Work task: Every line of the data below should be printed exactly.

↓

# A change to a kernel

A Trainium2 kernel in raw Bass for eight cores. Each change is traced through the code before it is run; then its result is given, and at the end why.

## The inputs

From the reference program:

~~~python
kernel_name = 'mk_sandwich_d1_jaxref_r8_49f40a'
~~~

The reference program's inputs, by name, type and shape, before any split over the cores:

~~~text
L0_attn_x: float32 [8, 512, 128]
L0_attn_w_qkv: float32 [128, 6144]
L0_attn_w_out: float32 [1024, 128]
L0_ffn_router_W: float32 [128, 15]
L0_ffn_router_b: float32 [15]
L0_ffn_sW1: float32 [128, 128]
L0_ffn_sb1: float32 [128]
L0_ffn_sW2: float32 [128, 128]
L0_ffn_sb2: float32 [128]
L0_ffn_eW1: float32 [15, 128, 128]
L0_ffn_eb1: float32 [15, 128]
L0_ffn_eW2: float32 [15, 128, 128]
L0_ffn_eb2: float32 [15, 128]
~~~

↑

Response area:
# A change to a kernel

A Trainium2 kernel in raw Bass for eight cores. Each change is traced through the code before it is run; then its result is given, and at the end why.

## The inputs

From the reference program:

~~~python
kernel_name = 'mk_sandwich_d1_jaxref_r8_49f40a'
~~~

The reference program's inputs, by name, type and shape, before any split over the cores:

~~~text
L0_attn_x: float32 [8, 512, 128]
L0_attn_w_qkv: float32 [128, 6144]
L0_attn_w_out: float32 [1024, 128]
L0_ffn_router_W: float32 [128, 15]
L0_ffn_router_b: float32 [15]
L0_ffn_sW1: float32 [128, 128]
L0_ffn_sb1: float32 [128]
L0_ffn_sW2: float32 [128, 128]
L0_ffn_sb2: float32 [128]
L0_ffn_eW1: float32 [15, 128, 128]
L0_ffn_eb1: float32 [15, 128]
L0_ffn_eW2: float32 [15, 128, 128]
L0_ffn_eb2: float32 [15, 128]
~~~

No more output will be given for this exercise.